__DATA LISTING__
+-------+

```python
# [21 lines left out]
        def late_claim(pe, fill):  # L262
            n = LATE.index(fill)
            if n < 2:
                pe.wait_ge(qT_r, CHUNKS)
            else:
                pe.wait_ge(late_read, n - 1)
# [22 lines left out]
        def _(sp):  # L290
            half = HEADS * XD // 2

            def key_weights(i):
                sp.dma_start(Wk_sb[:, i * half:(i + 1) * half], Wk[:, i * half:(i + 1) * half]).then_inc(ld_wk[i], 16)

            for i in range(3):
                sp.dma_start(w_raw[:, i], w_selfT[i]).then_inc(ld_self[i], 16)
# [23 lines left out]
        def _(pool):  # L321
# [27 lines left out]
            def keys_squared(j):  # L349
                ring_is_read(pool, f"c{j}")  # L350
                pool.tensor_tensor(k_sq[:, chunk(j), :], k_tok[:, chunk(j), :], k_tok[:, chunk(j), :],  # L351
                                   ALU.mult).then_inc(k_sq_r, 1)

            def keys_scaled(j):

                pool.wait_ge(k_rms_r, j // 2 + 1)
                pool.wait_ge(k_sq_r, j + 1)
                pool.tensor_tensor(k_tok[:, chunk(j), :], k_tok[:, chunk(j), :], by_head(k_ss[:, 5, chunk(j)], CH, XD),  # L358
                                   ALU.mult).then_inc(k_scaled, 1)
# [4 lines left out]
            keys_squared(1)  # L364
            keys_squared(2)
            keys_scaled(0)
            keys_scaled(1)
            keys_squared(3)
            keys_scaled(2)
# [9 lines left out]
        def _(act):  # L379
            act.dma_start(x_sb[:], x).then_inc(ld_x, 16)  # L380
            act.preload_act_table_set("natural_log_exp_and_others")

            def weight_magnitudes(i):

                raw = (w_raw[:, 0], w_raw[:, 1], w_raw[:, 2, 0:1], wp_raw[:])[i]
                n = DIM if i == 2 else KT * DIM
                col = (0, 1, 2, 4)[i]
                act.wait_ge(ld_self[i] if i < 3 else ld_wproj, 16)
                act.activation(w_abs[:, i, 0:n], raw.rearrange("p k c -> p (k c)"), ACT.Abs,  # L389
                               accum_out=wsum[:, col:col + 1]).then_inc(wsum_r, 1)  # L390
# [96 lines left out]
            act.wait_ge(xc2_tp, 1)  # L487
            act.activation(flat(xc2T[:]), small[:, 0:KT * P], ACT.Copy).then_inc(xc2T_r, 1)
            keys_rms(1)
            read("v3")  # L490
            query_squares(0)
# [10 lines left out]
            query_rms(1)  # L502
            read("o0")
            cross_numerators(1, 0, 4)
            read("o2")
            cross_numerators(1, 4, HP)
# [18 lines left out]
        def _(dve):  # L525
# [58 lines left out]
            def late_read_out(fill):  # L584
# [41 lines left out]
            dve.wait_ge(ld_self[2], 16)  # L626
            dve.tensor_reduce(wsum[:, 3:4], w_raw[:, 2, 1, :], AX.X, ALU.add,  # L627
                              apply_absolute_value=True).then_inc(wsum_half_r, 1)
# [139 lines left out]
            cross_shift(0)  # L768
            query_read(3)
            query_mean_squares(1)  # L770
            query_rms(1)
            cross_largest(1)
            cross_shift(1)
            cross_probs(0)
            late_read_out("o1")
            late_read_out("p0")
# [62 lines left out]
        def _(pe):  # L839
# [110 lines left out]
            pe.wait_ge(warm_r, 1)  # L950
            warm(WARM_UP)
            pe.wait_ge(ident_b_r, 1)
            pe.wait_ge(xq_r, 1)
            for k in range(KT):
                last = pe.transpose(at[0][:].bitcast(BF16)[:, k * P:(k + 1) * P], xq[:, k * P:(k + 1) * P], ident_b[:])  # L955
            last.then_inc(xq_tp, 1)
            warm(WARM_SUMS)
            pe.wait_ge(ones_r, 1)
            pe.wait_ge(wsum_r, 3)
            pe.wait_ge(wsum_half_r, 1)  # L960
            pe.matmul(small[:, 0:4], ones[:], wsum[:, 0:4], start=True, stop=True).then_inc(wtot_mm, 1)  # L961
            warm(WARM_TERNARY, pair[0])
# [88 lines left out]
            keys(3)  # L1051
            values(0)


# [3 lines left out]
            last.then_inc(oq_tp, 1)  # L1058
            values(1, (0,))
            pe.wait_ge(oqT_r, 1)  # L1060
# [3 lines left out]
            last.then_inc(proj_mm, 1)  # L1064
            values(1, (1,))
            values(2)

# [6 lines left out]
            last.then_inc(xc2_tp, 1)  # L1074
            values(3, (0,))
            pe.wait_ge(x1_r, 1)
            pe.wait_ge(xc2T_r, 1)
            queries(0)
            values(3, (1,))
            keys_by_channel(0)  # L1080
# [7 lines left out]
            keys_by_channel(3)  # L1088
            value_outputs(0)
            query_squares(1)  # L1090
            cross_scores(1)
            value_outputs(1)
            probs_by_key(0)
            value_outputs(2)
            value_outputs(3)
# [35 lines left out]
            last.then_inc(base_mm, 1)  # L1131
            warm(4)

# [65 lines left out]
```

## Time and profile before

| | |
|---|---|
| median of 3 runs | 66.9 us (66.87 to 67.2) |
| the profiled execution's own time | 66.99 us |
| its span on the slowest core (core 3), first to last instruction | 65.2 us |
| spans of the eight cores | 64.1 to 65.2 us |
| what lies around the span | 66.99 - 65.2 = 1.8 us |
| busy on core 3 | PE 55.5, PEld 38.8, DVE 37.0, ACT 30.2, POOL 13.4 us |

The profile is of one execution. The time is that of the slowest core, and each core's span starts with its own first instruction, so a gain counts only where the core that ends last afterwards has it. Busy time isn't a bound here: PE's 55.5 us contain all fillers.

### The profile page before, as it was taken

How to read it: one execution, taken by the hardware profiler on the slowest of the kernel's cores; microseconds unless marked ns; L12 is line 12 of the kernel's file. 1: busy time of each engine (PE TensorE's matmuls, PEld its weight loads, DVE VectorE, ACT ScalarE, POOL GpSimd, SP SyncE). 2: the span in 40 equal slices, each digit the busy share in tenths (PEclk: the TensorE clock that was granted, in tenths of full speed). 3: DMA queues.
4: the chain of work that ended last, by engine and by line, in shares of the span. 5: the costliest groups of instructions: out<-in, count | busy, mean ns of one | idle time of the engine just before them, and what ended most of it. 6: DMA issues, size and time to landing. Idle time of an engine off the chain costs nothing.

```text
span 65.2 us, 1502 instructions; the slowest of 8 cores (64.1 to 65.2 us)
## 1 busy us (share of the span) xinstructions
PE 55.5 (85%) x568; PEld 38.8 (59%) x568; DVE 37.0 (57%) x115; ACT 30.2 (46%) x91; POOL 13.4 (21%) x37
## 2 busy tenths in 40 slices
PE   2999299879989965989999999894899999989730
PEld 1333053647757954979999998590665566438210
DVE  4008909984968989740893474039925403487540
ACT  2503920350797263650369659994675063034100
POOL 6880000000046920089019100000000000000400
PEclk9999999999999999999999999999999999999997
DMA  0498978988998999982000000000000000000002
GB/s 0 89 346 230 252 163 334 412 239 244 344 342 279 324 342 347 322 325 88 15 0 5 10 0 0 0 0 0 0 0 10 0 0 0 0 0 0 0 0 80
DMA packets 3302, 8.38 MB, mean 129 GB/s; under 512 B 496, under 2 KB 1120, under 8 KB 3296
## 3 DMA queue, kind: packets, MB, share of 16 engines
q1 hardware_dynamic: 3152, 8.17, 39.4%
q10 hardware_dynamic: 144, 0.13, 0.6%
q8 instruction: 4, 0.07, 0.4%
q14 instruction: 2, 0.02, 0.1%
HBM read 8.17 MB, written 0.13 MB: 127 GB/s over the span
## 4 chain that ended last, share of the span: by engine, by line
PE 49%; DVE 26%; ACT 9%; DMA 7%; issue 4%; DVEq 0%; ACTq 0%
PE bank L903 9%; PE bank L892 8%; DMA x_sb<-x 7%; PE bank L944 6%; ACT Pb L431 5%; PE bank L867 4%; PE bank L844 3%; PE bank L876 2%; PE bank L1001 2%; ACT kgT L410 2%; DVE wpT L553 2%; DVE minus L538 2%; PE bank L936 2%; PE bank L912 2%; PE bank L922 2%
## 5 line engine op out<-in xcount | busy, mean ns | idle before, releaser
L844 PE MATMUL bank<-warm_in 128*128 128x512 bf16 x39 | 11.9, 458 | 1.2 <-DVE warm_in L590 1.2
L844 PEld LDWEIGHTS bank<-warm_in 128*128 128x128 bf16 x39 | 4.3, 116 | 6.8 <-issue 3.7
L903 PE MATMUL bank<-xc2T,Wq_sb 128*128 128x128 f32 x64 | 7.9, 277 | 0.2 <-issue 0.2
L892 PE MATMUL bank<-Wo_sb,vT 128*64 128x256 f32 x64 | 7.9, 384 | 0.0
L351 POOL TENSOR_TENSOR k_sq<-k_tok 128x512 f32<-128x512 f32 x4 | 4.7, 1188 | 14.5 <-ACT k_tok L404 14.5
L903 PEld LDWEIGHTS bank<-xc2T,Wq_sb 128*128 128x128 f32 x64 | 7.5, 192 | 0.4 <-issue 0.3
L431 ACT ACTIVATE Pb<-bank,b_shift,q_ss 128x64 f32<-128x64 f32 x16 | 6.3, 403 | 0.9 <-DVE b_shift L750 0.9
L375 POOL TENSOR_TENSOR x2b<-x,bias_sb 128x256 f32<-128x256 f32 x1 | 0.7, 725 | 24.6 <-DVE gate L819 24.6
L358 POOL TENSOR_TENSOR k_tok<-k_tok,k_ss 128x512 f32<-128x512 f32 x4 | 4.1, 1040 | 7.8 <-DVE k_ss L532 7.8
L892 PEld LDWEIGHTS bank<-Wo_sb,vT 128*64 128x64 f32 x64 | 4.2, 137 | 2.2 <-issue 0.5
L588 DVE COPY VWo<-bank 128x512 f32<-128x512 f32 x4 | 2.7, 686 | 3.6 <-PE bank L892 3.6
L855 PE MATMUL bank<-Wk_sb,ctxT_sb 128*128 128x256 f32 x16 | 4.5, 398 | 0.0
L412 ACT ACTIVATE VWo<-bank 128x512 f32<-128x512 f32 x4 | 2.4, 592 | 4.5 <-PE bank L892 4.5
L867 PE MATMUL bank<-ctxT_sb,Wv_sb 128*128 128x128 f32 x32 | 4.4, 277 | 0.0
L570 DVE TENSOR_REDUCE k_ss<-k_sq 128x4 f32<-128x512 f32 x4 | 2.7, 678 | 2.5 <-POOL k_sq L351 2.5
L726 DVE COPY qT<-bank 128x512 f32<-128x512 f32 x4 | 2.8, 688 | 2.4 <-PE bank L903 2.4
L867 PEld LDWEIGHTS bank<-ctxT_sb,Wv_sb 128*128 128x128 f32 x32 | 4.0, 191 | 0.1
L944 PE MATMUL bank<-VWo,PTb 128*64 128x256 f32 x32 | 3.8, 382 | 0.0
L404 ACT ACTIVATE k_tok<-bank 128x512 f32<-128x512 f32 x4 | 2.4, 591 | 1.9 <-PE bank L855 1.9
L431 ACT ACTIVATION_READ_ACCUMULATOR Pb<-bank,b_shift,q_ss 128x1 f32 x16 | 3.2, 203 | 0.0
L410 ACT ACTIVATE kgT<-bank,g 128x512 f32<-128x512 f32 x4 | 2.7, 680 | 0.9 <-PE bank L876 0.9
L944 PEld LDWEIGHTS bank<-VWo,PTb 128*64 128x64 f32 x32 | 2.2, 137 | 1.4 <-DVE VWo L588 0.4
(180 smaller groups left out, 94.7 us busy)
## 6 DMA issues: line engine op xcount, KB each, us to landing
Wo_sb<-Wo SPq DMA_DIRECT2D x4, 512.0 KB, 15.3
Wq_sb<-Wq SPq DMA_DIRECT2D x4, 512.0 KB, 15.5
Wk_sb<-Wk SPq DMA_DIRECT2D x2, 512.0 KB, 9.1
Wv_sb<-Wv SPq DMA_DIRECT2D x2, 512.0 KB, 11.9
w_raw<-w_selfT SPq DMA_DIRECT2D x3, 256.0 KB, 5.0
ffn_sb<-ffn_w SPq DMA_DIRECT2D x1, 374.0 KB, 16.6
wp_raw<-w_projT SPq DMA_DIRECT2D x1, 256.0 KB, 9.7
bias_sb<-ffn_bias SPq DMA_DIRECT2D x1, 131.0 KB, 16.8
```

+-------+

__BRIEF__
Look through the entries above; find each line with the word "before" and copy it.

__ANSWER TO THE EXERCISE__
## Time and profile before
### The profile page before, as it was taken
4: the chain of work that ended last, by engine and by line, in shares of the span. 5: the costliest groups of instructions: out<-in, count | busy, mean ns of one | idle time of the engine just before them, and what ended most of it. 6: DMA issues, size and time to landing. Idle time of an engine off the chain costs nothing.
## 5 line engine op out<-in xcount | busy, mean ns | idle before, releaser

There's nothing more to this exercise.